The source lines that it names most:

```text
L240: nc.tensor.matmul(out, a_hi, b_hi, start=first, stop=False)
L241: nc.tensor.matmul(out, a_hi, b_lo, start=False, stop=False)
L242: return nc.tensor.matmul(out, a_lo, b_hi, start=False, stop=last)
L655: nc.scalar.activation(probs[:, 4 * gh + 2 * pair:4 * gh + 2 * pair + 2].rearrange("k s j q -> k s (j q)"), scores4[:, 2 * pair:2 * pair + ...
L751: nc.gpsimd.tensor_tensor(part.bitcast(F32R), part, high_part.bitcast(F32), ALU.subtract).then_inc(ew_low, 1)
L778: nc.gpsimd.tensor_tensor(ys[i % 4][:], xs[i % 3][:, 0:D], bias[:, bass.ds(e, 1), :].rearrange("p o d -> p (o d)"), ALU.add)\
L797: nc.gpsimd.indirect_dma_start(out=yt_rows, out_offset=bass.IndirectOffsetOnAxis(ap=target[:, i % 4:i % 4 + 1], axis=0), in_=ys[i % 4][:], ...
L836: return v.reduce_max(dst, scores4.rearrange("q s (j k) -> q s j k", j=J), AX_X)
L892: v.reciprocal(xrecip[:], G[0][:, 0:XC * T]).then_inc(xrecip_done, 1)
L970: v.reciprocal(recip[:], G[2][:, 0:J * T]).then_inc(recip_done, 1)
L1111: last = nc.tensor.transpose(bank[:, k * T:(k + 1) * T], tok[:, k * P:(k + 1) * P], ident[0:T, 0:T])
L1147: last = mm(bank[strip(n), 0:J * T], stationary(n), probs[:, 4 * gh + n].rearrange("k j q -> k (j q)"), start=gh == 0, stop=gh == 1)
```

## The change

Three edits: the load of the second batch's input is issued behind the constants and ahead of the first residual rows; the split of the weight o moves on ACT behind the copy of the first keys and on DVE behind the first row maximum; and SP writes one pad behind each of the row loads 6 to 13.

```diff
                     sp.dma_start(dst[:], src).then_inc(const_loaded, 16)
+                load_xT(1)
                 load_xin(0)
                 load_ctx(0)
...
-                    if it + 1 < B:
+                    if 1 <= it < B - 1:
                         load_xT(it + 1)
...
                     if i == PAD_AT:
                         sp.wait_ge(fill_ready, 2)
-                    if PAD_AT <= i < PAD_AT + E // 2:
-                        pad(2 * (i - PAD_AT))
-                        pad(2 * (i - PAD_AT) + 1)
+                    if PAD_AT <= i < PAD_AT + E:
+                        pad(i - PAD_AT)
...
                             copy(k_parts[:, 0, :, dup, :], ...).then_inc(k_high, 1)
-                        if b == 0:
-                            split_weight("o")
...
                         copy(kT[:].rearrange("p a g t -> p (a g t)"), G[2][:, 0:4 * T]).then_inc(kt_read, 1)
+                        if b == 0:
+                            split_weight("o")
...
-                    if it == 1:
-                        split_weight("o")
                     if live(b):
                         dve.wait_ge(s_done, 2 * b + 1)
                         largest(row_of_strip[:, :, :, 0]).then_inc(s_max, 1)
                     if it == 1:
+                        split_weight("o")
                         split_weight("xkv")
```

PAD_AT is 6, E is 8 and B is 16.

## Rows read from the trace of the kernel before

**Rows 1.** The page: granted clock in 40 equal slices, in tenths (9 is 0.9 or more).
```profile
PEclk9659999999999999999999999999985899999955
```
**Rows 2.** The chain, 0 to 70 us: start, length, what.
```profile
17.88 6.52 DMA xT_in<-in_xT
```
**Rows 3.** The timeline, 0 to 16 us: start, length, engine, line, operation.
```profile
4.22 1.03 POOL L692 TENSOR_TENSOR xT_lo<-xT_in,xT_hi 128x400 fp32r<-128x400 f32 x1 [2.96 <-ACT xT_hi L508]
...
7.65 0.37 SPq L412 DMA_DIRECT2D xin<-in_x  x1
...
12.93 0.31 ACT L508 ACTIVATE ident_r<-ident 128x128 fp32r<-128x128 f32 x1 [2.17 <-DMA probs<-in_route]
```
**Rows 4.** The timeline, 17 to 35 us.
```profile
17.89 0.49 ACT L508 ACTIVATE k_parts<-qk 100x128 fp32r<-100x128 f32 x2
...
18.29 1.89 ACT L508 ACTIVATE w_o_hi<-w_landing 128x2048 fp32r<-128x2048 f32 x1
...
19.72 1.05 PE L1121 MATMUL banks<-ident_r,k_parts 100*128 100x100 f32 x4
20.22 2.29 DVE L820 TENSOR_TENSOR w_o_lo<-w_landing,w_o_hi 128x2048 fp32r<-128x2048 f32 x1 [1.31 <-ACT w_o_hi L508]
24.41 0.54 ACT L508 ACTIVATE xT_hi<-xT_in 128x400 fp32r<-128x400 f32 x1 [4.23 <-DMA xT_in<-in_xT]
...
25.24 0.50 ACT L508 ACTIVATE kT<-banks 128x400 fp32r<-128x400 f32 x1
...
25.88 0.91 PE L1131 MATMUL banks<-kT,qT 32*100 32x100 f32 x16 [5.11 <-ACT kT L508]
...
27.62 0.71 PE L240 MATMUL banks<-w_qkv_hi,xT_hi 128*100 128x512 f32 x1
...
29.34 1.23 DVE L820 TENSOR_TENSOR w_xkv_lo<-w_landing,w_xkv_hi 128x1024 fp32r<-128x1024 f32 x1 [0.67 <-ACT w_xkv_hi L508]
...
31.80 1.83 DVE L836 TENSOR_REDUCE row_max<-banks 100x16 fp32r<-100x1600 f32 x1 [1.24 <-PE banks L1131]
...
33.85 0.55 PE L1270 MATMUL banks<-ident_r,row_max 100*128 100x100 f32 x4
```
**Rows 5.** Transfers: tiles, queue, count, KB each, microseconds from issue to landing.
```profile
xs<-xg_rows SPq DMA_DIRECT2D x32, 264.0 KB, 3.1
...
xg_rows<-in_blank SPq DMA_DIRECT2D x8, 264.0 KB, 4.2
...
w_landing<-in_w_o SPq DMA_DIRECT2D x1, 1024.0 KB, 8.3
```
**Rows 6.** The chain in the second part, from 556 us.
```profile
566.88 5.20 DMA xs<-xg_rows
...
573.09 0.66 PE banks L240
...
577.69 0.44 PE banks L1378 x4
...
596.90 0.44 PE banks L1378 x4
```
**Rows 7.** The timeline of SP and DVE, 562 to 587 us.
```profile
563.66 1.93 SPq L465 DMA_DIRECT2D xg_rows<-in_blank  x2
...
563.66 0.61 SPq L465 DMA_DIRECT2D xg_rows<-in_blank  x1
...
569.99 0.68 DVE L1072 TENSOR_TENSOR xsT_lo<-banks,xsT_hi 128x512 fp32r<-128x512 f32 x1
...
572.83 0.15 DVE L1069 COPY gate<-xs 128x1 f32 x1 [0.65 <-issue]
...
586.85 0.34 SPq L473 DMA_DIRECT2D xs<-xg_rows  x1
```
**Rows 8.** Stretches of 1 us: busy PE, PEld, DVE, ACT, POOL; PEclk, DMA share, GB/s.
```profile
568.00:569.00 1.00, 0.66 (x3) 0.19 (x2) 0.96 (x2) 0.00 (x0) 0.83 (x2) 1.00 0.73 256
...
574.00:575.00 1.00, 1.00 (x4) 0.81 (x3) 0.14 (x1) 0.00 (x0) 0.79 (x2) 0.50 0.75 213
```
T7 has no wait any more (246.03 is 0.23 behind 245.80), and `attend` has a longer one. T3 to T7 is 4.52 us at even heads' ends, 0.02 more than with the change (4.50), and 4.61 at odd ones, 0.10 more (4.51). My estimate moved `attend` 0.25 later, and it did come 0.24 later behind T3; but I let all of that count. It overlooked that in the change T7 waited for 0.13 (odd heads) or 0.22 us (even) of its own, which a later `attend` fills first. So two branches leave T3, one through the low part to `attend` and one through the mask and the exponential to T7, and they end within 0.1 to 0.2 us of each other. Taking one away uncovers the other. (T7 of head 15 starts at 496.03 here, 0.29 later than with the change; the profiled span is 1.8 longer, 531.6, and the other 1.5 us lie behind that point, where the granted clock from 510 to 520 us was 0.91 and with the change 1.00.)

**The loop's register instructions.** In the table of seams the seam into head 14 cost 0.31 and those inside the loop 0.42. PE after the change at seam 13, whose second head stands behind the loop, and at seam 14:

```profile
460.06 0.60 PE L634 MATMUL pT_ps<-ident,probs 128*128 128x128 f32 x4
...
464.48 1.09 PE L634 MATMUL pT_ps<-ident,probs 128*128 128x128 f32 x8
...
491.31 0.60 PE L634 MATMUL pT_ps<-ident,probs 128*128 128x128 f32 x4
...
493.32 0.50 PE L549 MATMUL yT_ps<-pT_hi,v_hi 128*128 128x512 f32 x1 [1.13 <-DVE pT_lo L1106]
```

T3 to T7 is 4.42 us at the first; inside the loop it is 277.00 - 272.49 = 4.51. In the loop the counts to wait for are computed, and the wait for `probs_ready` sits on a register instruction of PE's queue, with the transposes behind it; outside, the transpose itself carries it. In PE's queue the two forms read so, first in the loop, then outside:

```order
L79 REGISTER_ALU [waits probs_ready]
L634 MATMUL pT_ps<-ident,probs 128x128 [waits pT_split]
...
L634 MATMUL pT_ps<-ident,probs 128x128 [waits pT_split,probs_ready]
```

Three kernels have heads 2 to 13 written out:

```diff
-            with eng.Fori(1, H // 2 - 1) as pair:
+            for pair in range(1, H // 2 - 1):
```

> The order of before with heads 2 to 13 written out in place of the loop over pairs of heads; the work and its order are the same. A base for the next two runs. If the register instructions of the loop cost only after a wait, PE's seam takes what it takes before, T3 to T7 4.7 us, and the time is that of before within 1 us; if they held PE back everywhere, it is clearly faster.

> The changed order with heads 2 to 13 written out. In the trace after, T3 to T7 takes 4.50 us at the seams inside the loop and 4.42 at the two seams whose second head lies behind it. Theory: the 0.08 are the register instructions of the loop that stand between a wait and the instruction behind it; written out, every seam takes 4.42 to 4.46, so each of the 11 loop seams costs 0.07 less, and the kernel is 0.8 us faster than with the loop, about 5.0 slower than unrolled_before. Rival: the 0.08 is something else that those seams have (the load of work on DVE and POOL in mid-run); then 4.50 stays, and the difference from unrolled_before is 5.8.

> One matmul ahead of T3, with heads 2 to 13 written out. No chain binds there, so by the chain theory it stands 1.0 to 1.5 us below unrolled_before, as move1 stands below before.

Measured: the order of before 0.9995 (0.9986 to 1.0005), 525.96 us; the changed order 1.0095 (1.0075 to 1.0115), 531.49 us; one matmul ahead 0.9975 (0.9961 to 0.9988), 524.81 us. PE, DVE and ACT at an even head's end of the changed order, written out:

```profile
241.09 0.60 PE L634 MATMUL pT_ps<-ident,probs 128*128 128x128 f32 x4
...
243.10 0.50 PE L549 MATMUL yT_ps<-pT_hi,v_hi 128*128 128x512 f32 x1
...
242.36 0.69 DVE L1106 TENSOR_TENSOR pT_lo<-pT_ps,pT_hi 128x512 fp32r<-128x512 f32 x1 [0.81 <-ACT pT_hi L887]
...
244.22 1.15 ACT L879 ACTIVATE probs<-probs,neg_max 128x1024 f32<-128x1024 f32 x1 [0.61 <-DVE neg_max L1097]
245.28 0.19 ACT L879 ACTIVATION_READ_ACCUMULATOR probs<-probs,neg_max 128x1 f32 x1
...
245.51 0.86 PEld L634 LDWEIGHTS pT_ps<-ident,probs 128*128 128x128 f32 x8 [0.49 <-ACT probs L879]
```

Exercise requirements
Wherever a line of the data above contains "PEld", copy that line.

Answer below
**Rows 8.** Stretches of 1 us: busy PE, PEld, DVE, ACT, POOL; PEclk, DMA share, GB/s.
245.51 0.86 PEld L634 LDWEIGHTS pT_ps<-ident,probs 128*128 128x128 f32 x8 [0.49 <-ACT probs L879]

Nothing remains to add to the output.